Abstract

This thesis presents an investigation into pathomechanisms of hip osteoarthritis (OA) associated with cam-type femoroacetabular impingement (FAI). OA involves degeneration of the articular cartilage layer and subchondral sclerosis, although the pathomechanism is not completely understood.

Subchondral sclerosis was investigated using three dimensional quantitative computed tomography. Bone density around the acetabulum and at the femoral head-neck junction was measured in subjects with cam-type deformities with and without symptoms, and compared to normal controls. Cartilage degeneration was assessed in osteochondral biopsies of patients undergoing surgical correction of FAI and compared to control specimens. The mechanical properties were determined by optimization of a finite element simulation combined with in vitro indentation stress relaxation data. The cartilage region was modelled as a fibril-reinforced poroelastic (FRPE) material to mimic the macromolecular and water content of the tissue. The effects of degenerative changes in bone and cartilage properties on cartilage stresses and pressure were investigated in an axisymmetric finite element model of the hip.
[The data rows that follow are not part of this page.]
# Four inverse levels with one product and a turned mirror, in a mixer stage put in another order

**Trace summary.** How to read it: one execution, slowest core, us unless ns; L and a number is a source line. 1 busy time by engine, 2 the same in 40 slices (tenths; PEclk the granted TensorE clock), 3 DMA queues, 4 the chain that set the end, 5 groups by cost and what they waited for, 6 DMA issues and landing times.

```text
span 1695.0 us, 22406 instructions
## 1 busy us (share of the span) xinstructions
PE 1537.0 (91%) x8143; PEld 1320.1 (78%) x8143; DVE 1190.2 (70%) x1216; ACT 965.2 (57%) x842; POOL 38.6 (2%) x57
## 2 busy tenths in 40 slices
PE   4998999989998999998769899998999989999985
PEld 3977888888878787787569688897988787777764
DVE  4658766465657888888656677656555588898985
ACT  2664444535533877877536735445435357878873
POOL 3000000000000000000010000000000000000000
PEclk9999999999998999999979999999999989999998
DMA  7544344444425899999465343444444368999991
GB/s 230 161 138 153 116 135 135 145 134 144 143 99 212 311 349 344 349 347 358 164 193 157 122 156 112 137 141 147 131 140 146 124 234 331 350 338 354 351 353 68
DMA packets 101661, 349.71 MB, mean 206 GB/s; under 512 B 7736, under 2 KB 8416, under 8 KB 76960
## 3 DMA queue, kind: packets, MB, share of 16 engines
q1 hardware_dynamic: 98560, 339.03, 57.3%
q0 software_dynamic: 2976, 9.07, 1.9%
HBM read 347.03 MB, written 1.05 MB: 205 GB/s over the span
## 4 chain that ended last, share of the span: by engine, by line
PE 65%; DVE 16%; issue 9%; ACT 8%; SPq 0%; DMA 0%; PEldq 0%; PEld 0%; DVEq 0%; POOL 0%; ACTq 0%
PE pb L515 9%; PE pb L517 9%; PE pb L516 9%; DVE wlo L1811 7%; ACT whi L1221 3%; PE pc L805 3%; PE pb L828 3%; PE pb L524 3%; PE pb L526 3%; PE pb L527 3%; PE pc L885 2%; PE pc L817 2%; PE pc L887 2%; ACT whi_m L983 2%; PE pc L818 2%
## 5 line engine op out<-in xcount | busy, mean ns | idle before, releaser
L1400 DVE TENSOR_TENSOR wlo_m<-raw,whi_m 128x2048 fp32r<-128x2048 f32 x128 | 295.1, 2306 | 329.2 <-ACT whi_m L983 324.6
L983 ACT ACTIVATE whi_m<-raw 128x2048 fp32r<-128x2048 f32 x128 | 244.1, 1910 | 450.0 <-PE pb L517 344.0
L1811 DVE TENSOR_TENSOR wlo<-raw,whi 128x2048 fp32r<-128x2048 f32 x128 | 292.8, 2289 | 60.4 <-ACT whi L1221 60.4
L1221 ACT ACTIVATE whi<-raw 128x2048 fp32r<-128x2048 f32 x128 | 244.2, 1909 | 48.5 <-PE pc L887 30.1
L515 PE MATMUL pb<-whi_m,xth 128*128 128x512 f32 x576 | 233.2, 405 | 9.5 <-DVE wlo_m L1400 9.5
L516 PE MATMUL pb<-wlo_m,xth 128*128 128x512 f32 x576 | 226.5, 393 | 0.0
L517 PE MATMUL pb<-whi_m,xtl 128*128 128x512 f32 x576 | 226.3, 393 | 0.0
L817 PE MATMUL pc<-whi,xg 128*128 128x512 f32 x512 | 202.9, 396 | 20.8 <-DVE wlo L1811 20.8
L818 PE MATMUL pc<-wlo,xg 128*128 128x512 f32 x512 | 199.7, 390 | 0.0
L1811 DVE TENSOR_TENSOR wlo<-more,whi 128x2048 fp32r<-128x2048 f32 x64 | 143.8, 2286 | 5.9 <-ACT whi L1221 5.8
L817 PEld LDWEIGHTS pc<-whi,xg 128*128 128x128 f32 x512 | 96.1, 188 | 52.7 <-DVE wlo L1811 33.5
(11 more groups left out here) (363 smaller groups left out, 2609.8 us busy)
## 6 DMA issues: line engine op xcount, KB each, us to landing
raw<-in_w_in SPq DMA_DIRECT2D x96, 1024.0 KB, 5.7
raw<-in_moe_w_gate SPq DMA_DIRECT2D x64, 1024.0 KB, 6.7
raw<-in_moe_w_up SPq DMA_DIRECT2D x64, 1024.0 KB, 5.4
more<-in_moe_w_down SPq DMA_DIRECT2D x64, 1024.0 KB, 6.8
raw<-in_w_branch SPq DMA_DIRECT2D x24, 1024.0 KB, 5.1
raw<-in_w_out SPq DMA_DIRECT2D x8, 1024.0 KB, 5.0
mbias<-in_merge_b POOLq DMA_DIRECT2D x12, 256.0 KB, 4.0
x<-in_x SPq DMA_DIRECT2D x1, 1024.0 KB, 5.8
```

BMD was higher in subjects with cam deformities, regardless of symptomatic status, by up to 40%. The largest differences were seen in the antero-superior region of the acetabulum where impingement is expected to occur. On the femoral side, subchondral BMD was higher in the deformity compared to the peripheral bearing region of control subjects.

Cartilage from the cam deformity exhibited a non-fibrillar modulus approximately 80% lower than normal cartilage, and permeability was an order of magnitude higher. The non-fibrillar modulus and permeability were explained by the lower proteoglycan content.

Simulated cartilage degeneration resulted in increased cartilage consolidation in an axisymmetric model of the hi p. Lower stiffness of the components was offset by higher strains, resulting in cartilage stresses and fluid pressure similar to the healthy model. Increased subchondral stiffness resulted in higher non-fibrillar compressive stresses, fluid pressure and tangential fibril stress. Increased volumetric compressive strain was found due to cartilage degeneration as well as increased bone stiffness.

These results support the hypothesis that subchondral sclerosis plays an important early role in OA degeneration and may be a disease potentiator. OA treatments that target only cartilage may have minimal efficacy and should address sclerotic bone changes.